In Italy itself, authorities last week said they were sending six more magistrates and 121 more police, Carabinieri and finance officers to the area around the southern Italian town of Reggio Calabria, which was the site of a bomb attack earlier this month. The bombing, which damaged a court building but caused no casualties, was attributed to the ‘Ndrangheta, which is thought to be enraged by the police’s arrests and property seizures last year. (The FT reports that local authorities arrested 49 mob members and seized assets worth more than €800 million in 2009.)

The country’s top officials claim that they are winning the mafia war, reported the Daily Telegraph last week. Because last year police arrested 21 of Italy’s 30 most-wanted gangsters, Prime Minister Silvio Berlusconi and his interior minister have been talking up their “total war” against the clans, and claiming that they are in the process of wiping out the mafias for good. But Telegraph sources said that’s not really the case.

Police, prosecutors and organised crime experts say the government can have delivered only a temporary setback. Arresting a few godfathers is like cutting the head off a Hydra, they say – others will simply take their place.

"Just because you arrest some top people doesn't mean the mafia goes away," said Felia Allum, a mafia expert and political scientist at Bath University. "They still maintain social and political control of territory in places like Naples and Palermo and Calabria."
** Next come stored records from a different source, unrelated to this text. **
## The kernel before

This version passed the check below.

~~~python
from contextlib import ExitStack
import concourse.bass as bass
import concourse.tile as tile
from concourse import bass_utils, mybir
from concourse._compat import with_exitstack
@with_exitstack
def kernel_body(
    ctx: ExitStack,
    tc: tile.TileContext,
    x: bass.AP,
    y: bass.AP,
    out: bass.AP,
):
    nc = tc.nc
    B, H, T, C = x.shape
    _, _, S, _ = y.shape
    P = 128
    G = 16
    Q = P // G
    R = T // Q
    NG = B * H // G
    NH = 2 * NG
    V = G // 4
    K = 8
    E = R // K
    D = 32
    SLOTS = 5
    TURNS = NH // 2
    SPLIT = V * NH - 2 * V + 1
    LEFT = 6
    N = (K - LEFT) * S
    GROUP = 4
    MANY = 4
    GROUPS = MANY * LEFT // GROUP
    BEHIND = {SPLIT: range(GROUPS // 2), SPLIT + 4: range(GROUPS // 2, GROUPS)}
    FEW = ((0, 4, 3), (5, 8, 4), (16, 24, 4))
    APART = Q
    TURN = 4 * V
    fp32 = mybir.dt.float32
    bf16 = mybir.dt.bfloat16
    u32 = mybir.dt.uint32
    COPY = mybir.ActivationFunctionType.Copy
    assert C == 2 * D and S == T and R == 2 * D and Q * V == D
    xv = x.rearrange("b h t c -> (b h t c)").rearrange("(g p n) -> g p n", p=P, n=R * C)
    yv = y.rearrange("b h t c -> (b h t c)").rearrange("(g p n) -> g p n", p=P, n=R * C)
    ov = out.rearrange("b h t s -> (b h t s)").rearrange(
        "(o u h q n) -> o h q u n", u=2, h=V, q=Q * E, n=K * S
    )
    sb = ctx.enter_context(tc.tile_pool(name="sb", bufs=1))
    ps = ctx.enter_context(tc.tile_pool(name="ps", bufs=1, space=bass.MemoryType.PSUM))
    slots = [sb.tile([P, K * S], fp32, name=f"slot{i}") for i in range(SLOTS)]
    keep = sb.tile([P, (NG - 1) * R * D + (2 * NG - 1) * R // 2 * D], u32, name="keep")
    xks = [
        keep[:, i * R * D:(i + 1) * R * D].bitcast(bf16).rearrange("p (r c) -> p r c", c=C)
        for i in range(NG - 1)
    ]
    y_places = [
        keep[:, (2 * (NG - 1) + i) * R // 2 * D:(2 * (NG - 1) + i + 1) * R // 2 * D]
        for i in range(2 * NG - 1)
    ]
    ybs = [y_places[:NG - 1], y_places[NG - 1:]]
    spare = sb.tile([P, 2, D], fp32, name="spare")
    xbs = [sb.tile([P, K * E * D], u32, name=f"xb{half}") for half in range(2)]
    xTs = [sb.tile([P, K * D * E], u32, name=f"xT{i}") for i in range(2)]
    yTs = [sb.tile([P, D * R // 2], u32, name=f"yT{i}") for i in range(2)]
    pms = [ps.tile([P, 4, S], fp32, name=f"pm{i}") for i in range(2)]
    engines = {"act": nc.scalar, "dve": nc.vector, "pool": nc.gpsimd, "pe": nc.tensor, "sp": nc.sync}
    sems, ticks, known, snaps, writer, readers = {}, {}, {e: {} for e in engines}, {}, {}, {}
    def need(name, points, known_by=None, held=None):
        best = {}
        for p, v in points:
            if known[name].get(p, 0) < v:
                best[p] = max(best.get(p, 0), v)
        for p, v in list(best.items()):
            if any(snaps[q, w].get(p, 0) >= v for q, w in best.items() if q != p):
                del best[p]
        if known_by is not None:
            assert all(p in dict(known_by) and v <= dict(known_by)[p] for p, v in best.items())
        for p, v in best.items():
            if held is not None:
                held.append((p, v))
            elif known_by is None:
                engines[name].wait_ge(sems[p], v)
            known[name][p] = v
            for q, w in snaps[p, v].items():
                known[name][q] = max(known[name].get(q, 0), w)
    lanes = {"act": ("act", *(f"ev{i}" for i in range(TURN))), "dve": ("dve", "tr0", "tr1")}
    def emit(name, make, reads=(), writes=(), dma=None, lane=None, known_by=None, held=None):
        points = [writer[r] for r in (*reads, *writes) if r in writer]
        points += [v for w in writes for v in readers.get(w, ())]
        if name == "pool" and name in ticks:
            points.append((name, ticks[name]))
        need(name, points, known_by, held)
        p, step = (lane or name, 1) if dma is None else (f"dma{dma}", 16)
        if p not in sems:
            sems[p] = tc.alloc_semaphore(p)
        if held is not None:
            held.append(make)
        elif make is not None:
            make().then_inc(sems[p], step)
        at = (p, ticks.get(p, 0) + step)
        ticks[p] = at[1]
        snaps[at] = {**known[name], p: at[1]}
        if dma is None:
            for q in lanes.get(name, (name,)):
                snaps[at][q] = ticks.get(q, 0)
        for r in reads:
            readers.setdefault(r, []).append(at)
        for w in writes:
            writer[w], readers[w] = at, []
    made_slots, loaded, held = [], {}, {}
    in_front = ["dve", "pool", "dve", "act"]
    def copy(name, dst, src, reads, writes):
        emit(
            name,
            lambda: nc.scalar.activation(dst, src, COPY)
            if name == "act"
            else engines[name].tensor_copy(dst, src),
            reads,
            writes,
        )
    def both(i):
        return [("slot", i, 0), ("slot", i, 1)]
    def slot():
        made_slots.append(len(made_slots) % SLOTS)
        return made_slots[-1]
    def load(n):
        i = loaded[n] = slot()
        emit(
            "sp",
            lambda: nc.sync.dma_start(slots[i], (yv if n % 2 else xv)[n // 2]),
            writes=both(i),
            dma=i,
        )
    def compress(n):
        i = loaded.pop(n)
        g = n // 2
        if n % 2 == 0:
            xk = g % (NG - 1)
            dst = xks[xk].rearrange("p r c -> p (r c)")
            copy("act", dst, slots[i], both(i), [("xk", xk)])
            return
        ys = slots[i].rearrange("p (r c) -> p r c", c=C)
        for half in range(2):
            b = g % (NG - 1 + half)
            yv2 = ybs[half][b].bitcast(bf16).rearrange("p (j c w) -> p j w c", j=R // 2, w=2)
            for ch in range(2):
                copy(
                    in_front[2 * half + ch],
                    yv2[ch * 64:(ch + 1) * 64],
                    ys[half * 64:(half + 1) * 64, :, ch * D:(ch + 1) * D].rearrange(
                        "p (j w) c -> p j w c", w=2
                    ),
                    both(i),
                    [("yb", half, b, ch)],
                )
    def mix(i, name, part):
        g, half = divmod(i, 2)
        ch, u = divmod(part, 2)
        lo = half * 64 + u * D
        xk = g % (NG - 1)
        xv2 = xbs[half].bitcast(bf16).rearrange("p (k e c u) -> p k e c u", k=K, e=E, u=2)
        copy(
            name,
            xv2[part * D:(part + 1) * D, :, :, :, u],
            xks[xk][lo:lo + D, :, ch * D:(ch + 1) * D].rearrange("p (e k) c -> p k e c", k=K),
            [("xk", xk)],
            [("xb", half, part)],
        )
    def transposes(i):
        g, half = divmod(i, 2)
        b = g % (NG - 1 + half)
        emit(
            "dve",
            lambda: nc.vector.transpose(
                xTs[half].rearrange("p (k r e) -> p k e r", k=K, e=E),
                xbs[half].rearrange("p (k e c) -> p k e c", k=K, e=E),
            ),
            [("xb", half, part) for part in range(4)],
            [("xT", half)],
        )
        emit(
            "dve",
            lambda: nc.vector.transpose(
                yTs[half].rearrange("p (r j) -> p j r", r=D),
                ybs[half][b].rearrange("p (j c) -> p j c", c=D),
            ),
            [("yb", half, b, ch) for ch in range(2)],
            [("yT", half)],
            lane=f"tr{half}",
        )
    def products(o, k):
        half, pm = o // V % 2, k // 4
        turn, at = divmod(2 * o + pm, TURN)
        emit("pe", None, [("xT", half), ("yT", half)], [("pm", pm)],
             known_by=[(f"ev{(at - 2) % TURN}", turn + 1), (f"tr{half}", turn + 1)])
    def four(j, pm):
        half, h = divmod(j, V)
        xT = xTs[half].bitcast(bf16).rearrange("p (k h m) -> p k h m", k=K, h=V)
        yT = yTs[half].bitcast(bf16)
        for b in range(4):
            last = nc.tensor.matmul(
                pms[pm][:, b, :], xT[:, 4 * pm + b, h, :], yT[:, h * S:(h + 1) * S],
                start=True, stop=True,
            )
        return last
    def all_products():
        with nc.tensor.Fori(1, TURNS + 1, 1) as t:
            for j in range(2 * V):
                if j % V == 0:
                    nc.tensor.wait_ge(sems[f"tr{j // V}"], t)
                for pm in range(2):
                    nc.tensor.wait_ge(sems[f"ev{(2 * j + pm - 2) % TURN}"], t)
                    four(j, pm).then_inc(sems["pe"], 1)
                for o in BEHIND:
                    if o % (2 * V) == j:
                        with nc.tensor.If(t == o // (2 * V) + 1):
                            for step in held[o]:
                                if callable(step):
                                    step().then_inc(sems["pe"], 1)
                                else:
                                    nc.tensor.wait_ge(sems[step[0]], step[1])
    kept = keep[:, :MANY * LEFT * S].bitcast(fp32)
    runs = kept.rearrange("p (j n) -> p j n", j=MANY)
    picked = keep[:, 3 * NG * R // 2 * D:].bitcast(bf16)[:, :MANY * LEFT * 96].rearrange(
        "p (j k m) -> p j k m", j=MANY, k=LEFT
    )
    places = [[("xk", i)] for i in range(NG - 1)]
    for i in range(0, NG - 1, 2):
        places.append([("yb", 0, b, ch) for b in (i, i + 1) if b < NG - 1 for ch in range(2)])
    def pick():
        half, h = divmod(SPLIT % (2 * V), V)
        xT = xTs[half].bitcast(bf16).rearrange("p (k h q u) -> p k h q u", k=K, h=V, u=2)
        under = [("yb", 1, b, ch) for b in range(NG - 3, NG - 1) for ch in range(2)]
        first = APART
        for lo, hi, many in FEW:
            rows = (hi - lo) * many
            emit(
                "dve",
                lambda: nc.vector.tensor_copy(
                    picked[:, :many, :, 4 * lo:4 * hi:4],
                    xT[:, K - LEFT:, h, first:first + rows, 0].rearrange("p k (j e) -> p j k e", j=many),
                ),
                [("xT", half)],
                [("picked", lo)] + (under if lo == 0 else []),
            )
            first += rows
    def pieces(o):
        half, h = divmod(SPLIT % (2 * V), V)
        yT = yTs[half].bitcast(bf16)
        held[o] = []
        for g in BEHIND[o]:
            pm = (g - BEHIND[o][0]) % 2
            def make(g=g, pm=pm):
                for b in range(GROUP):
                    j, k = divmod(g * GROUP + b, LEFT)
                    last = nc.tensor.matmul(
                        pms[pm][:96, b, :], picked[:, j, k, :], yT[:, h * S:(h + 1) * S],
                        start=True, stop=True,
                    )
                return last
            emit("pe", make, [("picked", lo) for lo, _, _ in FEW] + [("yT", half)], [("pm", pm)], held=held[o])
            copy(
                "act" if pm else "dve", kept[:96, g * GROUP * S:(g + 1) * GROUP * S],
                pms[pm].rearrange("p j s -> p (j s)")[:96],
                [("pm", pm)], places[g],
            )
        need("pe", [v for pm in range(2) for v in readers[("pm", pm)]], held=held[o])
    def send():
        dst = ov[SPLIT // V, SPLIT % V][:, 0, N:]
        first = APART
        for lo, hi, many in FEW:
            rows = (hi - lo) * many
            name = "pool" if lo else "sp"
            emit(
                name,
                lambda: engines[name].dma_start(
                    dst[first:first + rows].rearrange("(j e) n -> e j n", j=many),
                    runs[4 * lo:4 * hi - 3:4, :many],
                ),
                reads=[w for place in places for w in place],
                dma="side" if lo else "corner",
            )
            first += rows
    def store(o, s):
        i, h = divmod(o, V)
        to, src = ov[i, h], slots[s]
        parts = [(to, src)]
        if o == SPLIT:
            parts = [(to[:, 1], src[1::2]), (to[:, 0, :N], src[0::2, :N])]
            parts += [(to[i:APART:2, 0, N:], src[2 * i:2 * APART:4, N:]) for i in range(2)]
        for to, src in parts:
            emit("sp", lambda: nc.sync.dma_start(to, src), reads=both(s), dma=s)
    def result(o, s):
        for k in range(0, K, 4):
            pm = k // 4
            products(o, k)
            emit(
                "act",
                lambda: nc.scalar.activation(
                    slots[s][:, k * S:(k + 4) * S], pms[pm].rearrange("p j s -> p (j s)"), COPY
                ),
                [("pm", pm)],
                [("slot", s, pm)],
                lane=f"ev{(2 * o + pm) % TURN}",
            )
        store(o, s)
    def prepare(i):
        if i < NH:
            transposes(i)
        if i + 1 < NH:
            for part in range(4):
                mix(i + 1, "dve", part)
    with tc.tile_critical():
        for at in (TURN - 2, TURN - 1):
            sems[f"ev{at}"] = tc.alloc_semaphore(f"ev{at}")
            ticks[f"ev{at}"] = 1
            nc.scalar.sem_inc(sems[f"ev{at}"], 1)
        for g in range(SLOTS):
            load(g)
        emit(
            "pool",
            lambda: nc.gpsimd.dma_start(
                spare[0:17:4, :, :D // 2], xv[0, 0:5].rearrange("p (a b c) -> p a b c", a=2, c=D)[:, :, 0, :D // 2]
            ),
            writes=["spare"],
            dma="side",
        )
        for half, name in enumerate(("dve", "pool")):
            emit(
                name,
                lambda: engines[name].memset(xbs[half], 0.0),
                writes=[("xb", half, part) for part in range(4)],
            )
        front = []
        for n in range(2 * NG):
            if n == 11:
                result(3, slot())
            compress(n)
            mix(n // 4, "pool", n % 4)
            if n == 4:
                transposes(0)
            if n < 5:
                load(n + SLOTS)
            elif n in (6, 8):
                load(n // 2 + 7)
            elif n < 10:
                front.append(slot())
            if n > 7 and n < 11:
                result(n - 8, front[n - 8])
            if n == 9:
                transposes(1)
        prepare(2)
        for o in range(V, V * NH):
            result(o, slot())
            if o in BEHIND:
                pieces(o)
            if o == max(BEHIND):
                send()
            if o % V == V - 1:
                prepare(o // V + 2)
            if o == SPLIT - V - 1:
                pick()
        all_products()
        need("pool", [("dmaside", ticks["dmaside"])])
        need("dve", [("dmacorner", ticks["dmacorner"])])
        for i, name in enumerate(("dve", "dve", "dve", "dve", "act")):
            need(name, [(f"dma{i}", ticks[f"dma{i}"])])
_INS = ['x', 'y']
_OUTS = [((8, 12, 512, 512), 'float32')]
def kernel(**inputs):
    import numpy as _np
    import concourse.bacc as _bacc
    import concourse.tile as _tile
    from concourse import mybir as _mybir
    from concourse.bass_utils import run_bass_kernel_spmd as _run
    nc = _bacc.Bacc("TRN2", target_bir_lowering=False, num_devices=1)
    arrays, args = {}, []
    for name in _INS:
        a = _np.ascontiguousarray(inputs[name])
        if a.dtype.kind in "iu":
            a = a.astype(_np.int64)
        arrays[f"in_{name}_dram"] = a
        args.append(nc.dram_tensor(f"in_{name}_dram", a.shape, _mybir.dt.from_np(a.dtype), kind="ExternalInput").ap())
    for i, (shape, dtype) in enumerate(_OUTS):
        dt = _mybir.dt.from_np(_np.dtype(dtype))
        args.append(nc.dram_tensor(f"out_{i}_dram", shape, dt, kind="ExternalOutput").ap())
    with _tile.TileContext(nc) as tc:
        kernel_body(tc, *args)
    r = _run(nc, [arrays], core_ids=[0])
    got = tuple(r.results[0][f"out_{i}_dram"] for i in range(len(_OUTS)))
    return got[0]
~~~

The financial crisis has also been good to Italy’s four main mob groups, as we’ve noted here before. Banks aren’t lending, but the loan sharks are. Legitimate businesses are failing, and the mob can buy them up cheaply. The Jan. 3 bomb attack would show that the ‘Ndrangheta – which used to keep a much lower profile – has been recently emboldened. Whether that’s been by the financial crisis, or by last year’s arrests, or by something else, that’s for the experts to figure out. At any rate, the Telegraph noted that getting rid of the clans will take a lot more than arrests and court cases:

The reality, for all Mr Berlusconi's boastfulness, is that no government is likely to make headway in the fight against organised crime with mere arrests and court cases unless it first tackles the social conditions which are the mafia's recruiting sergeants across Italy's poorer south – unemployment, poverty and lack of economic growth.

That, at least, is the view of academics like Miss Allum. "There needs to be a concerted effort to improve levels of education and remedy the lack of job opportunities in the South, but that's not happening," she said. "The mafia is a virus in society and in the body politic. The question is, how do you get it out?"